'''

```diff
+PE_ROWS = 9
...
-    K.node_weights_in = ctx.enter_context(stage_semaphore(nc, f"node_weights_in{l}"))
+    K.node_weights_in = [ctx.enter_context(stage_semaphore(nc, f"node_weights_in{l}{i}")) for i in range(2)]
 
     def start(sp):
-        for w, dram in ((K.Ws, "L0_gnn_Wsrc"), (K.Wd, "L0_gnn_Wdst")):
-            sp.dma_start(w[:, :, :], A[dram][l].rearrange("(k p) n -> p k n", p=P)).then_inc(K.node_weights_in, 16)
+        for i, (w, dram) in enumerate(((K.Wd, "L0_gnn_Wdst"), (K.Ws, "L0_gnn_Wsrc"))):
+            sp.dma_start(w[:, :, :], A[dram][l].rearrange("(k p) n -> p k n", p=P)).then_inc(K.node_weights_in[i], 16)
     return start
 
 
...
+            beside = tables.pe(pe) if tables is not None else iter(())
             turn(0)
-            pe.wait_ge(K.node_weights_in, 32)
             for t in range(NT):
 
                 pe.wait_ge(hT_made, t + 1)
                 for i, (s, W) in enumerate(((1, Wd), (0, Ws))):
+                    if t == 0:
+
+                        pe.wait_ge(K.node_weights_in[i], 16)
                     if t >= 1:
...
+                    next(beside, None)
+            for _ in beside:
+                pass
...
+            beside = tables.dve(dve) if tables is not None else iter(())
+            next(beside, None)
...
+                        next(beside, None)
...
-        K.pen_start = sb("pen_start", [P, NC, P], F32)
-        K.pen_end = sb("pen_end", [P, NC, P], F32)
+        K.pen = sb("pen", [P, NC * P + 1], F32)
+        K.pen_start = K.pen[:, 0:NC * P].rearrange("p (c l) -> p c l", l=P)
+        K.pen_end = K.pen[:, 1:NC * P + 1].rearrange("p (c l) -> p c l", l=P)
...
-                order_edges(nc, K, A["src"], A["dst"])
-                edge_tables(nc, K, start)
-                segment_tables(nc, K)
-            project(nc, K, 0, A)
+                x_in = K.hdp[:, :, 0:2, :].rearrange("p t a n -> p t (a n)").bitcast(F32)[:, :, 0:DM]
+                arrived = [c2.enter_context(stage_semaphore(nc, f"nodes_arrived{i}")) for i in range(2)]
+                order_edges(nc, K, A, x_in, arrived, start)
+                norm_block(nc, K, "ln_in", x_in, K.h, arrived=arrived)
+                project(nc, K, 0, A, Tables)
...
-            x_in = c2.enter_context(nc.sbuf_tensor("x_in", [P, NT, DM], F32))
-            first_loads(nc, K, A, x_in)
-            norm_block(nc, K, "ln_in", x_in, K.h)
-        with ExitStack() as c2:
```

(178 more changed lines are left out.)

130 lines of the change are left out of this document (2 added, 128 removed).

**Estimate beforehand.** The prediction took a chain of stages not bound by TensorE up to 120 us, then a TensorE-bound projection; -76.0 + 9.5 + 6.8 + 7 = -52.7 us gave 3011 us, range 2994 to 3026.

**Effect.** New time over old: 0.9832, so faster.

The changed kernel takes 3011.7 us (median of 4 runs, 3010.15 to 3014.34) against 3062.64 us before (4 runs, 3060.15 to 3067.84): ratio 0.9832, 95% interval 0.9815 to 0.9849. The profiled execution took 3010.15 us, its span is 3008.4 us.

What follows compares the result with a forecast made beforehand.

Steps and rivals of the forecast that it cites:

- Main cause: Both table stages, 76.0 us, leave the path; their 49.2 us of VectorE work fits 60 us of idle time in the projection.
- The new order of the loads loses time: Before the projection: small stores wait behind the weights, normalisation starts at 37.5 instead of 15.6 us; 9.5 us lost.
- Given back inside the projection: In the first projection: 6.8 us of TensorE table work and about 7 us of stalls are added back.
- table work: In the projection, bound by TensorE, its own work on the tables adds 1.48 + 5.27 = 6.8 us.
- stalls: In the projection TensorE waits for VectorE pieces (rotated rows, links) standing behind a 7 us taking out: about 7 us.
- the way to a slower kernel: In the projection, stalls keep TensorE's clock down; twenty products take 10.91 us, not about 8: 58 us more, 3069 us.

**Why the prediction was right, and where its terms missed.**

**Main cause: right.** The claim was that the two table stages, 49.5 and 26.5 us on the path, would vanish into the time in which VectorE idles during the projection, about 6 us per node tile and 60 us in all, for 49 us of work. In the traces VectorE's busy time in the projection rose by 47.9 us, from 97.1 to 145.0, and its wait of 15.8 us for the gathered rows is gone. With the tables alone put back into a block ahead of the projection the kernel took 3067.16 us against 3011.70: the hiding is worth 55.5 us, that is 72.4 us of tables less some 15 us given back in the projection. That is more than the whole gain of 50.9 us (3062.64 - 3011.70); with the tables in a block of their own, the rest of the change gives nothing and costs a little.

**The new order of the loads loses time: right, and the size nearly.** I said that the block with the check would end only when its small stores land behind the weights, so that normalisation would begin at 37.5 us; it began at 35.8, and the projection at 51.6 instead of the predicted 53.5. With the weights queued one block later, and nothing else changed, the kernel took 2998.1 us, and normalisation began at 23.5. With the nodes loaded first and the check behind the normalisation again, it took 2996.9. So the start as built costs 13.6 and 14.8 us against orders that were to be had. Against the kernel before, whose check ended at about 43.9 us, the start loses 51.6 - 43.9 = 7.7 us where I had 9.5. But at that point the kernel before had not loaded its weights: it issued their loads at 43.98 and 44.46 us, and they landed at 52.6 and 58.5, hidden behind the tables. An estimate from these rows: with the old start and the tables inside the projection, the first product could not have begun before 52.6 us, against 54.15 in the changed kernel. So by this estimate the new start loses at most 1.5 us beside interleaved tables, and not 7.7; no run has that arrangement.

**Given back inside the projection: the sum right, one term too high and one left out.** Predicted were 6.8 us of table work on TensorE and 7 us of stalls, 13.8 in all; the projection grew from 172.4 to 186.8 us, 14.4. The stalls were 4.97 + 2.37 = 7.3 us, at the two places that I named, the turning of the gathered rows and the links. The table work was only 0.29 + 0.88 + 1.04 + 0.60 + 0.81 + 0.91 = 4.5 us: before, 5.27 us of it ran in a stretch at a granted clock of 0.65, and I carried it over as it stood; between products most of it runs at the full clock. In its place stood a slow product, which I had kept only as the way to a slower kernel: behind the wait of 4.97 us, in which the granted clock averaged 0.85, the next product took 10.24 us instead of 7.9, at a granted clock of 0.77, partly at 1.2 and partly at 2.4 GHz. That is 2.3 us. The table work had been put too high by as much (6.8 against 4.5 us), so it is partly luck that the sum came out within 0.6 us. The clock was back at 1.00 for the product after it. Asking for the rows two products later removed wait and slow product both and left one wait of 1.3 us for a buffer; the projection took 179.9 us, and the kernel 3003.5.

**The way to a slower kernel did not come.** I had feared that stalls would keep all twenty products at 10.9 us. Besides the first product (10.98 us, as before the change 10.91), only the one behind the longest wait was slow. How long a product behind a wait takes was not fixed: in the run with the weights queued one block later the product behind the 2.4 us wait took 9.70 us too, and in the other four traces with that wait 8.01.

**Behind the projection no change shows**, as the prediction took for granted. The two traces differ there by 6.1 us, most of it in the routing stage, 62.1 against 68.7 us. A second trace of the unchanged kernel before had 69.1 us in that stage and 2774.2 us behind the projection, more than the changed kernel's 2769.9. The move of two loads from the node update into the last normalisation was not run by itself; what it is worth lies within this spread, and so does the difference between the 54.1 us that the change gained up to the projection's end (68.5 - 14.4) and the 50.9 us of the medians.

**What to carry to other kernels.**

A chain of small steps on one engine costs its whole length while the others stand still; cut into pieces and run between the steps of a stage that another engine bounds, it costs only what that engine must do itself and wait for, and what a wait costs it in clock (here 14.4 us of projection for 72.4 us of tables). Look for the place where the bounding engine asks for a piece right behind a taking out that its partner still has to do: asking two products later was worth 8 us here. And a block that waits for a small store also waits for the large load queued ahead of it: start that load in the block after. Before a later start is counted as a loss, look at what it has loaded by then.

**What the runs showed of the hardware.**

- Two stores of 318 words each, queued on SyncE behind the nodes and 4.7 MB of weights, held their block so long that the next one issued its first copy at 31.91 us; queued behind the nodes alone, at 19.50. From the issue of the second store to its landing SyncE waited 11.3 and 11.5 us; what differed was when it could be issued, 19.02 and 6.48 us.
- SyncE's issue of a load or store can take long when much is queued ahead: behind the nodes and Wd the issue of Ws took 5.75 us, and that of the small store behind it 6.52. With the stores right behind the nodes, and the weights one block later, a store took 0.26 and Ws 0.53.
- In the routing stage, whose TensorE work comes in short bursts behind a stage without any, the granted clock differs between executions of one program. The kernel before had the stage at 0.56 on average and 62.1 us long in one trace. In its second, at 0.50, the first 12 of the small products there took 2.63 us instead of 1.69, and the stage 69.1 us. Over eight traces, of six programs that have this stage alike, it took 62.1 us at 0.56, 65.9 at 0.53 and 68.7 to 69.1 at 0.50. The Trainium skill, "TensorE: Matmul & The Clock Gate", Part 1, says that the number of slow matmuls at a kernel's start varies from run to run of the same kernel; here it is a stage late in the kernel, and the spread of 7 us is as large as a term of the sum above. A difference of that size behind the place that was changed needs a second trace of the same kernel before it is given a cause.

'''

(WHAT IS NEEDED) Here the output must be the lines above from the line with "2994 to 3026." to the line with "- Main cause: Both", both included, duplicated word for word and nothing else.

(ANSWER TO THE EXERCISE)
**Estimate beforehand.** The prediction took a chain of stages not bound by TensorE up to 120 us, then a TensorE-bound projection; -76.0 + 9.5 + 6.8 + 7 = -52.7 us gave 3011 us, range 2994 to 3026.

**Effect.** New time over old: 0.9832, so faster.

The changed kernel takes 3011.7 us (median of 4 runs, 3010.15 to 3014.34) against 3062.64 us before (4 runs, 3060.15 to 3067.84): ratio 0.9832, 95% interval 0.9815 to 0.9849. The profiled execution took 3010.15 us, its span is 3008.4 us.

What follows compares the result with a forecast made beforehand.

Steps and rivals of the forecast that it cites:

- Main cause: Both table stages, 76.0 us, leave the path; their 49.2 us of VectorE work fits 60 us of idle time in the projection.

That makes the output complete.